WORK REQUIRED :: Up to and including the line containing "BF (258 columns).", please reproduce the lines of the listing below, starting from the top.

RECORDS TO USE ::
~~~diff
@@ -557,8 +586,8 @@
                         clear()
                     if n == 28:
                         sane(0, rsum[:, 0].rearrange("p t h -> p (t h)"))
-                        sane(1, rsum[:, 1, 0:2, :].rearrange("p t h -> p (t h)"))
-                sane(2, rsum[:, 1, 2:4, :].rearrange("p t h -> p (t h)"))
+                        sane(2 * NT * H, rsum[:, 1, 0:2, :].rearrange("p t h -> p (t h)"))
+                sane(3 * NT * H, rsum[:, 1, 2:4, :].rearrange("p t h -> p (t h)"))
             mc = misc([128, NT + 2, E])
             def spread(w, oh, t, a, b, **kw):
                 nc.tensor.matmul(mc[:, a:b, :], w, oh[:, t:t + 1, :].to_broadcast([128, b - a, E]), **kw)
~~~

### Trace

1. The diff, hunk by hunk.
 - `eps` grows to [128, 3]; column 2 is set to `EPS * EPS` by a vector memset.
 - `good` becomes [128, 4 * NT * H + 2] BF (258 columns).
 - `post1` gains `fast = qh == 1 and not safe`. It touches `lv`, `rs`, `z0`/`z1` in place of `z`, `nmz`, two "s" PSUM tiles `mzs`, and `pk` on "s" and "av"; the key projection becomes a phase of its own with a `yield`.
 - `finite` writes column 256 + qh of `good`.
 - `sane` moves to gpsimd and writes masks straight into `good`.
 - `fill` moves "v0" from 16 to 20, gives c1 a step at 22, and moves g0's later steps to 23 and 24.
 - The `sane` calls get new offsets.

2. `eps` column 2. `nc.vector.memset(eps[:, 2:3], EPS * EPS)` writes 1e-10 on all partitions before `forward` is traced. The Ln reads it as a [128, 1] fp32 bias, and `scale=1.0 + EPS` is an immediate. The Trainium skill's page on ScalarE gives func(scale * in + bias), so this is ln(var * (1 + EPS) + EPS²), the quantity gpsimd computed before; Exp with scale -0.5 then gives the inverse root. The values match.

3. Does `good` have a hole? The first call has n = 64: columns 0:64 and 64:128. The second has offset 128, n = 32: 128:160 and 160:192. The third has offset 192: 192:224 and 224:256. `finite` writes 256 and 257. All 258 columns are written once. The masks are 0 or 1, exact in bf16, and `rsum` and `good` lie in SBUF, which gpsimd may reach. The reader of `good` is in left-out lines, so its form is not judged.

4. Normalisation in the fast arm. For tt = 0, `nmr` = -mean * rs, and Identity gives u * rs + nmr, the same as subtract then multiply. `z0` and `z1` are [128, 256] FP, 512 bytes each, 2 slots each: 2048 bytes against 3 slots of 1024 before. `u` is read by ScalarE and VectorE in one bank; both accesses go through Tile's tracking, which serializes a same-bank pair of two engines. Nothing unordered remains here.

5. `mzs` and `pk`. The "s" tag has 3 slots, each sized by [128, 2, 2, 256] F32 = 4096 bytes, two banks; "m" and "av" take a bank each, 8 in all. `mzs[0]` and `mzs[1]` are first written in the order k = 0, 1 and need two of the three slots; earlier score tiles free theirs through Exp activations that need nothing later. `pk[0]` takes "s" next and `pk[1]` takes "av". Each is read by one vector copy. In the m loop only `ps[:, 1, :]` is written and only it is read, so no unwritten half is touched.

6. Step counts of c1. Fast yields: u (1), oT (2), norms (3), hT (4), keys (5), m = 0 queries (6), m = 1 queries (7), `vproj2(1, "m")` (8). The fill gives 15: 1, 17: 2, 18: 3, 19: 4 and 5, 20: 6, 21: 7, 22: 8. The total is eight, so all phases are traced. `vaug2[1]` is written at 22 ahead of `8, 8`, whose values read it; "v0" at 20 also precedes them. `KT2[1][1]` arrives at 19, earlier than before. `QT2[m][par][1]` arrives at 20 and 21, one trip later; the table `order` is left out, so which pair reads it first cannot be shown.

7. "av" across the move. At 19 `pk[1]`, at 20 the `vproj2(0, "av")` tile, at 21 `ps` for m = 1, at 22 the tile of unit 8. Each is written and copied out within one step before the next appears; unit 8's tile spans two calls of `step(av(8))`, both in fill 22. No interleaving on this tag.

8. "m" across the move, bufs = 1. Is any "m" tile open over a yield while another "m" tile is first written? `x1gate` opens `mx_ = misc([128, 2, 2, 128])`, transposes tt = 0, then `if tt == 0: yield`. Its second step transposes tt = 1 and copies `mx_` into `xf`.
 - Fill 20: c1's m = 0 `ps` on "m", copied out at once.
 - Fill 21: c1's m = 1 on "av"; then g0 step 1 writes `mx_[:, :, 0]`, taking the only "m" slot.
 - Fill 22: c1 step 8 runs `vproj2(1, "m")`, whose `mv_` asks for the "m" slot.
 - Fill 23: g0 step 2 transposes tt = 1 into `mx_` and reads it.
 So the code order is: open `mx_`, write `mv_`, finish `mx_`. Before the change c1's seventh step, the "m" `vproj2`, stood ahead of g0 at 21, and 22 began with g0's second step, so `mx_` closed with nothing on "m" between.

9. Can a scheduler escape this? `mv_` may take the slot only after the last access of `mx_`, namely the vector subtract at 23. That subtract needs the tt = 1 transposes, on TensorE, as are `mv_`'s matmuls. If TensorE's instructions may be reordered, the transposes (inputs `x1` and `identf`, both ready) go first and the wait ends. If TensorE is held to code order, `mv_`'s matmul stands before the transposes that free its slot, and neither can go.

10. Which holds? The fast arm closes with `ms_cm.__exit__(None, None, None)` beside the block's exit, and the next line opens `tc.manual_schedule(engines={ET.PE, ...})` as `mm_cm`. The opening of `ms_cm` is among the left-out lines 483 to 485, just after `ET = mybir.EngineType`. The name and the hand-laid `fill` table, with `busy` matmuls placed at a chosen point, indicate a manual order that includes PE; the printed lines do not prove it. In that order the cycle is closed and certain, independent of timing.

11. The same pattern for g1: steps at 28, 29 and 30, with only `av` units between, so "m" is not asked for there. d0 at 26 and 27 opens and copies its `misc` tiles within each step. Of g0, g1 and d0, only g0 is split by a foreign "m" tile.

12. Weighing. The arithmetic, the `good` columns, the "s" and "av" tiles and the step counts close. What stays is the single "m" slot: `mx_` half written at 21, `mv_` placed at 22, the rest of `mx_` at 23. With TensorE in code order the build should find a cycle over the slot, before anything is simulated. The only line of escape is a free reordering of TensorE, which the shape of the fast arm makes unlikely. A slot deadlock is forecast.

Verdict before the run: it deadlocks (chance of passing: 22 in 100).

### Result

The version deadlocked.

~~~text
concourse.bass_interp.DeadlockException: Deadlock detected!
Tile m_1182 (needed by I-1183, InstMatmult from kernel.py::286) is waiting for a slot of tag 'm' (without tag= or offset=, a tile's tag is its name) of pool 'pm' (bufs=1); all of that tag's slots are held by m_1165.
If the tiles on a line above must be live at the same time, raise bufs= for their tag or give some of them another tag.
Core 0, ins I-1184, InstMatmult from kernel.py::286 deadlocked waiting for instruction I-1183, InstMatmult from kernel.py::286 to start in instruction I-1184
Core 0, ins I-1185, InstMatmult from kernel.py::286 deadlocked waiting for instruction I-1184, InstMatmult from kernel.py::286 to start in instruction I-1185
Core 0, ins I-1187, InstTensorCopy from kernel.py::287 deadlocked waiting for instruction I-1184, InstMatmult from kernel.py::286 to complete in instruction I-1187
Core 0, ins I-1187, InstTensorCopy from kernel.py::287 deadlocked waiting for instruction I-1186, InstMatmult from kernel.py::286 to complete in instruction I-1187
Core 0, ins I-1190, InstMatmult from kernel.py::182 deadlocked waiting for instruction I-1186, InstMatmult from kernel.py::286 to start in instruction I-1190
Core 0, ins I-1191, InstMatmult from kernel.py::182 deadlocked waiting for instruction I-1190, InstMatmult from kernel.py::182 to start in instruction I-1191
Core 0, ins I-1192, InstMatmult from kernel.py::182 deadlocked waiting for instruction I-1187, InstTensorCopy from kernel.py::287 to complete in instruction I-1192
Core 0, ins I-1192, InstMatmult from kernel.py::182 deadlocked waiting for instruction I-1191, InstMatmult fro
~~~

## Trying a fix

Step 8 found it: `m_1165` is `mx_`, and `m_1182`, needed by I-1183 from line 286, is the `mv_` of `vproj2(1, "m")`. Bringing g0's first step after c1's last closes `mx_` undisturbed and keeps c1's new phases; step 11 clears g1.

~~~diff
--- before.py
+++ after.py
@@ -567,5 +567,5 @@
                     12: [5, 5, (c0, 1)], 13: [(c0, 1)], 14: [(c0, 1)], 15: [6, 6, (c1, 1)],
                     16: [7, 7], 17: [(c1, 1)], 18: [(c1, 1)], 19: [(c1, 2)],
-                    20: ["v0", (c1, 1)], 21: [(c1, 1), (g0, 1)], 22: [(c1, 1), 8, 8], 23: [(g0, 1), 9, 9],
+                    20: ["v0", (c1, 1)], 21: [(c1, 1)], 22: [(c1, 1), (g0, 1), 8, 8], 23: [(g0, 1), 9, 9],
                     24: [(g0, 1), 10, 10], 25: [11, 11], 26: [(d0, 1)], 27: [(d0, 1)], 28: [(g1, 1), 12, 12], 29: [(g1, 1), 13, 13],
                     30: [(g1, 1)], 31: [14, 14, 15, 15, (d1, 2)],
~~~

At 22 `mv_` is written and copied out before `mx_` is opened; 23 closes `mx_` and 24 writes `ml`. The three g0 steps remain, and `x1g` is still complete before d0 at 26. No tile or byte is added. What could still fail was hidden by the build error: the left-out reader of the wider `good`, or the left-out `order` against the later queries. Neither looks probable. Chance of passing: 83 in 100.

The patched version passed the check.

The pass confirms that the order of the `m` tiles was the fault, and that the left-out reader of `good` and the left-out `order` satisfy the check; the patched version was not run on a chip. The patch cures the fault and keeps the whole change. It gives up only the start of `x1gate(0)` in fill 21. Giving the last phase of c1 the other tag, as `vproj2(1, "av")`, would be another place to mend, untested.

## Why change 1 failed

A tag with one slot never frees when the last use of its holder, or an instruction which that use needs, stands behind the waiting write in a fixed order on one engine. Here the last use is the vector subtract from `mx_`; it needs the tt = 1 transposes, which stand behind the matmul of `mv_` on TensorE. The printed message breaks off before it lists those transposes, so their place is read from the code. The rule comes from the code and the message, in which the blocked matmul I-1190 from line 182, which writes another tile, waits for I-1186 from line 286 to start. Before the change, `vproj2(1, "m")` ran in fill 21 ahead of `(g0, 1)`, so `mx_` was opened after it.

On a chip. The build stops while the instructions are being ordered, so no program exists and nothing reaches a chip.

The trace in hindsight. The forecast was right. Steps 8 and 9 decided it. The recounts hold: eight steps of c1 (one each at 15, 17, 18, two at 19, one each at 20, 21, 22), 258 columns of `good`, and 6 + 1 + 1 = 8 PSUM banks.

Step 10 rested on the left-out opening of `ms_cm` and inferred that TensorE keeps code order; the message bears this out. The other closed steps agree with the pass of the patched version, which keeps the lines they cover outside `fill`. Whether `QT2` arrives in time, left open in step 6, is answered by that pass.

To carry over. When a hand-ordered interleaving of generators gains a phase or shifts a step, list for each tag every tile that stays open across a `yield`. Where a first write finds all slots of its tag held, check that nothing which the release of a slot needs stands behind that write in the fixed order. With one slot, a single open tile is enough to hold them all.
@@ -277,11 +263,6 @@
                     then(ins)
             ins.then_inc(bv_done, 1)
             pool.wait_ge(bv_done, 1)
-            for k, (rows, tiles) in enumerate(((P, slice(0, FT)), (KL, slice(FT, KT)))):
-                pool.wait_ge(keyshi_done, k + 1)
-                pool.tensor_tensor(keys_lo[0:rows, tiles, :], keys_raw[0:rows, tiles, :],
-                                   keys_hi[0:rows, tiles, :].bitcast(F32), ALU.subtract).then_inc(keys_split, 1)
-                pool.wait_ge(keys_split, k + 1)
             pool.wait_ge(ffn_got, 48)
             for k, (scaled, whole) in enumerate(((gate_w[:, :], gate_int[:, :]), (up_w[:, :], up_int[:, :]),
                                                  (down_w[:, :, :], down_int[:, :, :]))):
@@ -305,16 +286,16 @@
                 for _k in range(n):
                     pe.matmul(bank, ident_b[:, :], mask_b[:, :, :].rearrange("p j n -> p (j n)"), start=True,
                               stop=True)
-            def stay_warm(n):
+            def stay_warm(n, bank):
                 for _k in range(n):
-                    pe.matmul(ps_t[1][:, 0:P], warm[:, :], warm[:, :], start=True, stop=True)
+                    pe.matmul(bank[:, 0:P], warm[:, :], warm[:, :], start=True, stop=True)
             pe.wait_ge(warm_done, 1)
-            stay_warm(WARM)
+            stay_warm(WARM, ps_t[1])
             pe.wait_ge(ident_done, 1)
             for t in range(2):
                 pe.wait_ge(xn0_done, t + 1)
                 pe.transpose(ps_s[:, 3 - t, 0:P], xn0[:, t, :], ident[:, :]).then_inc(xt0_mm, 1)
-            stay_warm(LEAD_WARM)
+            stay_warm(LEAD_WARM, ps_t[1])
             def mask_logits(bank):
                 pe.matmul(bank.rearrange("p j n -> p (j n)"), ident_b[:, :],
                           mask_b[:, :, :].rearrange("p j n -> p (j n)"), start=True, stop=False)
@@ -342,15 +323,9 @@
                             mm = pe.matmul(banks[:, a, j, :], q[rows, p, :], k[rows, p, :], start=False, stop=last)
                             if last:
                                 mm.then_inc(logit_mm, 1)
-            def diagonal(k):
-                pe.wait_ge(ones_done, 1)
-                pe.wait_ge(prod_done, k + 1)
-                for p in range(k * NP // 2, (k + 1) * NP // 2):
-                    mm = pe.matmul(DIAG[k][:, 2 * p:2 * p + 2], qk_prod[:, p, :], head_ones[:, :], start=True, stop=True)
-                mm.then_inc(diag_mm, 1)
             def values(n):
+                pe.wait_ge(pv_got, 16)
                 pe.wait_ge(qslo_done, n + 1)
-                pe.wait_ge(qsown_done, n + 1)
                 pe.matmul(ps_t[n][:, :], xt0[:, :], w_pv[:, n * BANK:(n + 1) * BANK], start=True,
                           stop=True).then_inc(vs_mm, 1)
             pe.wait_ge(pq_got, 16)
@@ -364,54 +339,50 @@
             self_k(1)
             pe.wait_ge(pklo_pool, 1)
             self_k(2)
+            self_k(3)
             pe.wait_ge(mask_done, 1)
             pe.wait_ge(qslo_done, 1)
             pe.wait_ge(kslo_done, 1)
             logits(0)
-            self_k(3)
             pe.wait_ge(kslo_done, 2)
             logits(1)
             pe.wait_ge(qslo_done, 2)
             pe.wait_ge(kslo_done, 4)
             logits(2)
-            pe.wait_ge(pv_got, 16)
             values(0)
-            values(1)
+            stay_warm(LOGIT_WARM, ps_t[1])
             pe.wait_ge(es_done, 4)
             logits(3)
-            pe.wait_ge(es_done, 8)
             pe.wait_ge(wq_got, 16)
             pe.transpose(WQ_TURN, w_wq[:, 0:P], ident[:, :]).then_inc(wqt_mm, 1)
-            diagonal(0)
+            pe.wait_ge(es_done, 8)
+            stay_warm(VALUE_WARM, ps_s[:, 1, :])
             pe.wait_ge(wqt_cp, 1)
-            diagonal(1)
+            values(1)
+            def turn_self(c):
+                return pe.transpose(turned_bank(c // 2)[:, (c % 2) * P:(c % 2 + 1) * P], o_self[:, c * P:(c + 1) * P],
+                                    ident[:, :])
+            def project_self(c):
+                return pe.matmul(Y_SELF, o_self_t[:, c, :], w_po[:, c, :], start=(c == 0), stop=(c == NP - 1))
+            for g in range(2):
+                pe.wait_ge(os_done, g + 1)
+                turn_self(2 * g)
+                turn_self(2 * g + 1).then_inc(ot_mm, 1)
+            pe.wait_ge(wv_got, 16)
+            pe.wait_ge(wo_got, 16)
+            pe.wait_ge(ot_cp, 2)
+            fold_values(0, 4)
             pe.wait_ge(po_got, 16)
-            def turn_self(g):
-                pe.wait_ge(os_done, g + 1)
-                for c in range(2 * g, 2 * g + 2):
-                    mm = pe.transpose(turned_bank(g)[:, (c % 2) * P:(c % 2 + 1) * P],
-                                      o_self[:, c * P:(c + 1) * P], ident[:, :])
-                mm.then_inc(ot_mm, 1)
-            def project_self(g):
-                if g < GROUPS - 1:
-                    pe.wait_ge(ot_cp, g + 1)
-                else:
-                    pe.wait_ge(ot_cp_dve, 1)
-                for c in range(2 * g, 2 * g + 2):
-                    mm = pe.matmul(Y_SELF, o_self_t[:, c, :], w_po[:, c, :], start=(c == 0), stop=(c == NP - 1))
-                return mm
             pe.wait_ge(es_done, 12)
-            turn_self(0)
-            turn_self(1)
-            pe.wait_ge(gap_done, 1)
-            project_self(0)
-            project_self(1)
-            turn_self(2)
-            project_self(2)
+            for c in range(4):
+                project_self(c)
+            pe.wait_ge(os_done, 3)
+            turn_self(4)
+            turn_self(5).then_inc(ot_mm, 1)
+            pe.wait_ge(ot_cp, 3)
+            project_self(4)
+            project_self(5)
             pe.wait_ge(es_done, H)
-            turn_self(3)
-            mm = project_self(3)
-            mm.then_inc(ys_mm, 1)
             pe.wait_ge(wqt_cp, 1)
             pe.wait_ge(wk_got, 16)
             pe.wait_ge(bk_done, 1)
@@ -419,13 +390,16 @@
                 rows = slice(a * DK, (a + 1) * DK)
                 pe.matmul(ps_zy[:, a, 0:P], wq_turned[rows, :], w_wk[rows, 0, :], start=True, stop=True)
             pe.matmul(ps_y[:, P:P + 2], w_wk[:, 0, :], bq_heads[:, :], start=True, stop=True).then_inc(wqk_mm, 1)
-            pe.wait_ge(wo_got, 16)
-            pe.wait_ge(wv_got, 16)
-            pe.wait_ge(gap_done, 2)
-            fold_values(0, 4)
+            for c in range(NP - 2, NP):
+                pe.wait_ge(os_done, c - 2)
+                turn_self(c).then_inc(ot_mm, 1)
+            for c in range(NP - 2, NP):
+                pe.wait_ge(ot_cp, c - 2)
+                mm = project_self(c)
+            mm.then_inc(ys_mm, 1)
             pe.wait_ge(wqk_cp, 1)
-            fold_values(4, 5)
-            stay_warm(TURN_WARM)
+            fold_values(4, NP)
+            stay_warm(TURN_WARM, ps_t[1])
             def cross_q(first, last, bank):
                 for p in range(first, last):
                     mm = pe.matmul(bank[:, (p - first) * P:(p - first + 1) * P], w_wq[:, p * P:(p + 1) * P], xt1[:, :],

ANSWER SPACE ::
~~~diff
@@ -557,8 +586,8 @@
                         clear()
                     if n == 28:
                         sane(0, rsum[:, 0].rearrange("p t h -> p (t h)"))
-                        sane(1, rsum[:, 1, 0:2, :].rearrange("p t h -> p (t h)"))
-                sane(2, rsum[:, 1, 2:4, :].rearrange("p t h -> p (t h)"))
+                        sane(2 * NT * H, rsum[:, 1, 0:2, :].rearrange("p t h -> p (t h)"))
+                sane(3 * NT * H, rsum[:, 1, 2:4, :].rearrange("p t h -> p (t h)"))
             mc = misc([128, NT + 2, E])
             def spread(w, oh, t, a, b, **kw):
                 nc.tensor.matmul(mc[:, a:b, :], w, oh[:, t:t + 1, :].to_broadcast([128, b - a, E]), **kw)
~~~

### Trace

1. The diff, hunk by hunk.
 - `eps` grows to [128, 3]; column 2 is set to `EPS * EPS` by a vector memset.
 - `good` becomes [128, 4 * NT * H + 2] BF (258 columns).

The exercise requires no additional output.